● Task to carry out
Using the records below, give again exactly the lines from the line that contains "3. Is X whole" through the line that contains "4. Setup cycle?", both ends included, and only those.

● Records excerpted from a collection
--*--
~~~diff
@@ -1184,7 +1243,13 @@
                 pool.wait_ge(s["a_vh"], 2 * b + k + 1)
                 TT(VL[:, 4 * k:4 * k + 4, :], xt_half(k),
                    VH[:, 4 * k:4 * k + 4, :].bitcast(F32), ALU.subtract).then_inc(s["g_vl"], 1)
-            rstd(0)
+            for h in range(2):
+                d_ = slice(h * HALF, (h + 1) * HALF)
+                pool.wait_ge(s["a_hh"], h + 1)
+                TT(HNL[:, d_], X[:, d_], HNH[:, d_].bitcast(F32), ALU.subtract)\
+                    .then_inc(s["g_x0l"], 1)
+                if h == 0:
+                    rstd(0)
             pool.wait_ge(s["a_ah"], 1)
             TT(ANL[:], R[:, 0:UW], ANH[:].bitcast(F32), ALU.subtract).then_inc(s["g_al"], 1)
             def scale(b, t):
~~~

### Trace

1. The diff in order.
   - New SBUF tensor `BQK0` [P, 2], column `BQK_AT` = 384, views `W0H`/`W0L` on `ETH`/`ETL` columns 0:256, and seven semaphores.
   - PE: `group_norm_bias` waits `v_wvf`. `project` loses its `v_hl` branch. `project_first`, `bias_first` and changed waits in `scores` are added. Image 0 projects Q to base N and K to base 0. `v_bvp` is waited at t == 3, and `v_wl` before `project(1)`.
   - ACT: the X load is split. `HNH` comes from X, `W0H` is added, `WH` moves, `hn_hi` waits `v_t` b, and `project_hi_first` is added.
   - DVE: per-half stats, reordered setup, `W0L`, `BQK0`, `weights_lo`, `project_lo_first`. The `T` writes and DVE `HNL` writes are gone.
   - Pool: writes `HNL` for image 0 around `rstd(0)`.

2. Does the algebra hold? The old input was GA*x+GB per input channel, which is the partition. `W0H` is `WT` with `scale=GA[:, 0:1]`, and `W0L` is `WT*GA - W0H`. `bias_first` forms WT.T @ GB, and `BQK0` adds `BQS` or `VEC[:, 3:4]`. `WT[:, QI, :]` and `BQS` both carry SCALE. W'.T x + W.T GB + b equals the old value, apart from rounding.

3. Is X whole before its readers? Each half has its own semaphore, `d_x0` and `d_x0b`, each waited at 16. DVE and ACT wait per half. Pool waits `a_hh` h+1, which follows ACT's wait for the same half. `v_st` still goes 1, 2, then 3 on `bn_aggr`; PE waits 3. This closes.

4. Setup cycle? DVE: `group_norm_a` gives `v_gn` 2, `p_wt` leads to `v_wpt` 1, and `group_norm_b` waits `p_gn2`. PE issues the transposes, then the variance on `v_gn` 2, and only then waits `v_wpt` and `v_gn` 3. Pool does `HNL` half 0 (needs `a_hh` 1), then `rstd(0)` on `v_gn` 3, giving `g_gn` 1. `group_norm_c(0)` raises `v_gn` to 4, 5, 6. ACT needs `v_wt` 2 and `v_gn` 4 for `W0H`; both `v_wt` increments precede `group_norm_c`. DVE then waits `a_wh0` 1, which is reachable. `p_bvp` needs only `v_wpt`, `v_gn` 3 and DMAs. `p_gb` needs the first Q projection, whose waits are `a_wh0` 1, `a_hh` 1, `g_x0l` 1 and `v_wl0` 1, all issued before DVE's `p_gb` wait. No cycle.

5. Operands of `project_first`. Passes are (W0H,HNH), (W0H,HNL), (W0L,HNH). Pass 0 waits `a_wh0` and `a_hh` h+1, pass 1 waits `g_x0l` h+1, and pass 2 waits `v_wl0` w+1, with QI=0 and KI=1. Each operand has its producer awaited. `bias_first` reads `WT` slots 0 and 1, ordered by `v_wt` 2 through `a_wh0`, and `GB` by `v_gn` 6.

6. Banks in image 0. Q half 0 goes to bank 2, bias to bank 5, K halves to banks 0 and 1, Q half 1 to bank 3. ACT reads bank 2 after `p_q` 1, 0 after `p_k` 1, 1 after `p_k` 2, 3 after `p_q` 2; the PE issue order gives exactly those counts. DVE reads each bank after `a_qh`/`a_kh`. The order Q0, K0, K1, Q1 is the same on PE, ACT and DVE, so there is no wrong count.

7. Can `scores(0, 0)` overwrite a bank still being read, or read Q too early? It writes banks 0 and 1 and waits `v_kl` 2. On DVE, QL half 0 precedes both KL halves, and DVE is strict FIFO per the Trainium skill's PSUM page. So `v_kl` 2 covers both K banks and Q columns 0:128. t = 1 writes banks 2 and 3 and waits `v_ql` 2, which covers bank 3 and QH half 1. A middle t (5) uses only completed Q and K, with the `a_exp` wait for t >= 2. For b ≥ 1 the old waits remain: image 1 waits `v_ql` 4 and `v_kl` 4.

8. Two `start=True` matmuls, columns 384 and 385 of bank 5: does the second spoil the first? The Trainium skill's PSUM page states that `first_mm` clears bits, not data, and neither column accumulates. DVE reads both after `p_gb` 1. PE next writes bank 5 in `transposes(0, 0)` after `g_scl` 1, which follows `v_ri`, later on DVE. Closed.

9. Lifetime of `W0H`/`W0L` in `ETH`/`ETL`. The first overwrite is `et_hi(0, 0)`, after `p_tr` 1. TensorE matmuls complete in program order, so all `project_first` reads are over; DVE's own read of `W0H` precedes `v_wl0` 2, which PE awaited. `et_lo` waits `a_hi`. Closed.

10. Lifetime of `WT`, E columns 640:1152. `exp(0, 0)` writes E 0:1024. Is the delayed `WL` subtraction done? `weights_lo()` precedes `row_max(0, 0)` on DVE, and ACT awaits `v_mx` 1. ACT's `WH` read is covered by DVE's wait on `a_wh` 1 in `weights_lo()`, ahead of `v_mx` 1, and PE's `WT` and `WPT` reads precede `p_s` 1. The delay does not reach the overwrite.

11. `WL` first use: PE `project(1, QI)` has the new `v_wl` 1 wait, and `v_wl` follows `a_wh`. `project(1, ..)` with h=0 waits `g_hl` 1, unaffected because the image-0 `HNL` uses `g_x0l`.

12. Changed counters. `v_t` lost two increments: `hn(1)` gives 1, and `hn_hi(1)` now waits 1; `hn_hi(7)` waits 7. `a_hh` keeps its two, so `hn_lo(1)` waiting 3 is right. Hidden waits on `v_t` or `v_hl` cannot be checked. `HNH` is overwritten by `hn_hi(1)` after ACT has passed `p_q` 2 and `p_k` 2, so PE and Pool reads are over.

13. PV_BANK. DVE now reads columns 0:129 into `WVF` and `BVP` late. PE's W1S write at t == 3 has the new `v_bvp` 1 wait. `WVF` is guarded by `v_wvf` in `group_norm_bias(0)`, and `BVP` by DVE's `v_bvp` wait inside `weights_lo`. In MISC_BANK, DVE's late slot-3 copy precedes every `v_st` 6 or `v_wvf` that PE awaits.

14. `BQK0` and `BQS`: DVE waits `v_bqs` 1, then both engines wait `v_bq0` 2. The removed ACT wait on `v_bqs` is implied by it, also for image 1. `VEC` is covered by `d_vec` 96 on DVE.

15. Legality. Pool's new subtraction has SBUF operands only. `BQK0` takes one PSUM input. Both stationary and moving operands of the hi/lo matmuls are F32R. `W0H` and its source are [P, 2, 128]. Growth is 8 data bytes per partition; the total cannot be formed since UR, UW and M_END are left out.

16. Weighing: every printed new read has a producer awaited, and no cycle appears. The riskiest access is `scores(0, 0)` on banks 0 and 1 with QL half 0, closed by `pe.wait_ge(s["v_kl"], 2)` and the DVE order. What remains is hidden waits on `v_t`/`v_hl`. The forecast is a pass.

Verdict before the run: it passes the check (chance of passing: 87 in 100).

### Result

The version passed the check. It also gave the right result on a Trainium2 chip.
--*--
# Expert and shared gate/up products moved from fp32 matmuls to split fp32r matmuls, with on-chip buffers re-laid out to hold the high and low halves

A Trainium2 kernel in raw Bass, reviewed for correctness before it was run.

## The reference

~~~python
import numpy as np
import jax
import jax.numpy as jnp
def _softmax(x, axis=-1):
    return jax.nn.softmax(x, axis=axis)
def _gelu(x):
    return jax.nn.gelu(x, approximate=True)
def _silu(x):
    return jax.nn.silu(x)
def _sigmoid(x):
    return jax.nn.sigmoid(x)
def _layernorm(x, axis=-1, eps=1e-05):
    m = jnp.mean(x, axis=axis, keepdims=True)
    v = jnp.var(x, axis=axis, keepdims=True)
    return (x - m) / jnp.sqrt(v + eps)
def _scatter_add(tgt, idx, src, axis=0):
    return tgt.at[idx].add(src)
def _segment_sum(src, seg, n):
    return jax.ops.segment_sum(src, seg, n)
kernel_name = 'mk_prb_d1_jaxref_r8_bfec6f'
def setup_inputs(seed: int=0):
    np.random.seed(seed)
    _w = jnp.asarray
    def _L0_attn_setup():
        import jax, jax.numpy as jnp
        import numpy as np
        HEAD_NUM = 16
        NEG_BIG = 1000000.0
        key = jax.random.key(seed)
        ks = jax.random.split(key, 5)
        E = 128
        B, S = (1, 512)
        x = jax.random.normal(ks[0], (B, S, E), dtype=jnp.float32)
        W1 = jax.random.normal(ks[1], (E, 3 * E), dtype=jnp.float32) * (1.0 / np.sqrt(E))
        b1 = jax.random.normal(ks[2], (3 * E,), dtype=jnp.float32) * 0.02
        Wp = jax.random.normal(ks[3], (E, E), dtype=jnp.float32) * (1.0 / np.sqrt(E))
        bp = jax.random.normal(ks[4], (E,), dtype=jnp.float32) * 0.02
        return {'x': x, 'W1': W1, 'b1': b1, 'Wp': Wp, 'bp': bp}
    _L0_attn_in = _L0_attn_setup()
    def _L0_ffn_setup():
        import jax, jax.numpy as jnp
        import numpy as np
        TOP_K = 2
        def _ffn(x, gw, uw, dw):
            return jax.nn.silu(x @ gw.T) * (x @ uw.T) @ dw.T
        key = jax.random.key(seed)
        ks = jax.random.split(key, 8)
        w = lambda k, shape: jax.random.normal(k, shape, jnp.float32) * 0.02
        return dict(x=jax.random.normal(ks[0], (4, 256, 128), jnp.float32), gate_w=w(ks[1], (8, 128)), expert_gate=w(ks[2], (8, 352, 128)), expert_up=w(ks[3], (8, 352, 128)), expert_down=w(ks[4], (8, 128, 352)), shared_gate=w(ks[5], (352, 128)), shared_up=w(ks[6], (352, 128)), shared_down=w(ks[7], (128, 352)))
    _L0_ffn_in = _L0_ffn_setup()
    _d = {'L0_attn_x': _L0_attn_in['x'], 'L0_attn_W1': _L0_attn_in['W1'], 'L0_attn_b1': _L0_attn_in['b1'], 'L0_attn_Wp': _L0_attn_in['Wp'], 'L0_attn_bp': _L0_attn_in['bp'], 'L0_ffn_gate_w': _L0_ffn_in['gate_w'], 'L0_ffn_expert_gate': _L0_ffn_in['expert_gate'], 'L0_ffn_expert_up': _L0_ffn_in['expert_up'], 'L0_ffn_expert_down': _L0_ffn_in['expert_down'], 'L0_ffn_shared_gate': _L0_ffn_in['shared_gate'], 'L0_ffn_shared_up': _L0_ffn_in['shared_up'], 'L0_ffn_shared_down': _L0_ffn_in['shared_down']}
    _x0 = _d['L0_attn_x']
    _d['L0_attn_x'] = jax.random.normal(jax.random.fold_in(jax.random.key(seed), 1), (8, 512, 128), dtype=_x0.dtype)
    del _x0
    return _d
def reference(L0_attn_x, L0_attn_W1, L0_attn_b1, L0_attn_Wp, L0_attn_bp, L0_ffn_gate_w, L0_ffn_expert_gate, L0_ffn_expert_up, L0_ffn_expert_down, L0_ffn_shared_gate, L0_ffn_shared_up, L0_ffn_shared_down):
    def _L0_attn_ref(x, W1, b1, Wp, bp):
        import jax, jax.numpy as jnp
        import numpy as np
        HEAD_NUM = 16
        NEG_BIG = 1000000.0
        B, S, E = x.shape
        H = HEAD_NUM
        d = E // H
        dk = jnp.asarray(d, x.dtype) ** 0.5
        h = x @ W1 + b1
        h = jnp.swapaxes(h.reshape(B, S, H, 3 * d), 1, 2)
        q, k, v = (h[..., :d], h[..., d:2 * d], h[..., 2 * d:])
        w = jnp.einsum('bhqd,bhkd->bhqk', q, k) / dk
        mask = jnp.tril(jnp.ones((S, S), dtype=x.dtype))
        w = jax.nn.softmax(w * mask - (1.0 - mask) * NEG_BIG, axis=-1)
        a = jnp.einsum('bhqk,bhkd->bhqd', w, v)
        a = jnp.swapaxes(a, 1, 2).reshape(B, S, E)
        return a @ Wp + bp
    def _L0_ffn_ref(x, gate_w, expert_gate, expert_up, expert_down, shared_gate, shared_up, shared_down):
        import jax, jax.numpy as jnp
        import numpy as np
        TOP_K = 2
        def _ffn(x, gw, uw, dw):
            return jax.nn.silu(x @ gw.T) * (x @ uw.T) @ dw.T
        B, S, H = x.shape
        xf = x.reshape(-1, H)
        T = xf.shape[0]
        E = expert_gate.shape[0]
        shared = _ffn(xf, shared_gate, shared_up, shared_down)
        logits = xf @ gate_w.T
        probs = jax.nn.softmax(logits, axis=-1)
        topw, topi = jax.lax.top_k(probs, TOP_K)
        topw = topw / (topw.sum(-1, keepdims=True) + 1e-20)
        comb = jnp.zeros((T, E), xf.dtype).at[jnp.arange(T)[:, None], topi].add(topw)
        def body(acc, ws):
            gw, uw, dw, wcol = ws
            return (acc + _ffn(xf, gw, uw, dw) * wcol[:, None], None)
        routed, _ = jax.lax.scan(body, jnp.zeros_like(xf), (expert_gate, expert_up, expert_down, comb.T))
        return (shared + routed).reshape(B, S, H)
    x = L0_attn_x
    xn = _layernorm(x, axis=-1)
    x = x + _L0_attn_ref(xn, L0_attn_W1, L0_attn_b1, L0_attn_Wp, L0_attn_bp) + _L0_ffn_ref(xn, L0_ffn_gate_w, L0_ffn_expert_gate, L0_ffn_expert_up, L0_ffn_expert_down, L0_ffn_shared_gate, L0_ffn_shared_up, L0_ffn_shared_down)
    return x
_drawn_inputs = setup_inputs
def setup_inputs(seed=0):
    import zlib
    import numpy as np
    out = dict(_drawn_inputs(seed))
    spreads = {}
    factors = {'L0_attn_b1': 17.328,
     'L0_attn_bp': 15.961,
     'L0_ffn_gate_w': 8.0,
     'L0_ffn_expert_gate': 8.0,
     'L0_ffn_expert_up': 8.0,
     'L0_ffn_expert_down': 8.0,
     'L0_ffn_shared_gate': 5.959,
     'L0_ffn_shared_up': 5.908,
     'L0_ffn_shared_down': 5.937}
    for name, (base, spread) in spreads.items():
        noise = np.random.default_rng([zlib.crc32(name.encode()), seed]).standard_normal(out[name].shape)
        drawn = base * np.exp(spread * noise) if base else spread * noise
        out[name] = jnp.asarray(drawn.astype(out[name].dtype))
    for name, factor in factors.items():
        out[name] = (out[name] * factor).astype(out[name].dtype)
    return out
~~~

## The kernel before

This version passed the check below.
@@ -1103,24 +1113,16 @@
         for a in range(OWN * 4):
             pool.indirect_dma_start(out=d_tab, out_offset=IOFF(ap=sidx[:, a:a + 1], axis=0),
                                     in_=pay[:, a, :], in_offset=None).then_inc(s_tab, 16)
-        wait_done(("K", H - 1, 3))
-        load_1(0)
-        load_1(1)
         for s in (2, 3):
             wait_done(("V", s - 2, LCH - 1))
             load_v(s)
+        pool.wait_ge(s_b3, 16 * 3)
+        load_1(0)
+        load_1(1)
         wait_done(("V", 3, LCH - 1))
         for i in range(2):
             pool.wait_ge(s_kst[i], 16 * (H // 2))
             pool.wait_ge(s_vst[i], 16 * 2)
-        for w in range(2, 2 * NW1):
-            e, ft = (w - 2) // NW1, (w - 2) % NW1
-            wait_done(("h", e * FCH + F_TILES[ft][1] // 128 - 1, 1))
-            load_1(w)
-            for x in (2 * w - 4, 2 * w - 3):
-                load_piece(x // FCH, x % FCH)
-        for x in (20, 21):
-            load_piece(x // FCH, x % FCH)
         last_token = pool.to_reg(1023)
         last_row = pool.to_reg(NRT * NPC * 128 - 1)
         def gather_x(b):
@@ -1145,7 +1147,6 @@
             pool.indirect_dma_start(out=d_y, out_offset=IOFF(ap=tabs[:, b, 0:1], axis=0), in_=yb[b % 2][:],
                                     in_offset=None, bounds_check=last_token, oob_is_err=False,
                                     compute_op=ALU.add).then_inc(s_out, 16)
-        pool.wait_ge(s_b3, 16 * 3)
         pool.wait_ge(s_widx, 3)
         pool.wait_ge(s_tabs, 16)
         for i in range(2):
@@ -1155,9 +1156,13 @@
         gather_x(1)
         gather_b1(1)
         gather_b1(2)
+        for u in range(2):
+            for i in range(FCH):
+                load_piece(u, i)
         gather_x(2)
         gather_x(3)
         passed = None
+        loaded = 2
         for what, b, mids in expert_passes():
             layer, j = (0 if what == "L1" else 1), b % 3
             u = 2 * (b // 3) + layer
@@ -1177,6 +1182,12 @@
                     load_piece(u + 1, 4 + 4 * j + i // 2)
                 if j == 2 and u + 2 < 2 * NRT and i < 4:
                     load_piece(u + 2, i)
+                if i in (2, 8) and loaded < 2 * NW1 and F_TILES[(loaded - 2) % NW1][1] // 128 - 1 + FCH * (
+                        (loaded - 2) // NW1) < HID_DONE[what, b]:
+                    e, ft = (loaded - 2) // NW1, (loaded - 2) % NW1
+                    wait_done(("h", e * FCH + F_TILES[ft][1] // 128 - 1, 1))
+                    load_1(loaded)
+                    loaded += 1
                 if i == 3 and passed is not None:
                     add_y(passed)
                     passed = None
--*--
● Answer space
3. Is X whole before its readers? Each half has its own semaphore, `d_x0` and `d_x0b`, each waited at 16. DVE and ACT wait per half. Pool waits `a_hh` h+1, which follows ACT's wait for the same half. `v_st` still goes 1, 2, then 3 on `bn_aggr`; PE waits 3. This closes.

4. Setup cycle? DVE: `group_norm_a` gives `v_gn` 2, `p_wt` leads to `v_wpt` 1, and `group_norm_b` waits `p_gn2`. PE issues the transposes, then the variance on `v_gn` 2, and only then waits `v_wpt` and `v_gn` 3. Pool does `HNL` half 0 (needs `a_hh` 1), then `rstd(0)` on `v_gn` 3, giving `g_gn` 1. `group_norm_c(0)` raises `v_gn` to 4, 5, 6. ACT needs `v_wt` 2 and `v_gn` 4 for `W0H`; both `v_wt` increments precede `group_norm_c`. DVE then waits `a_wh0` 1, which is reachable. `p_bvp` needs only `v_wpt`, `v_gn` 3 and DMAs. `p_gb` needs the first Q projection, whose waits are `a_wh0` 1, `a_hh` 1, `g_x0l` 1 and `v_wl0` 1, all issued before DVE's `p_gb` wait. No cycle.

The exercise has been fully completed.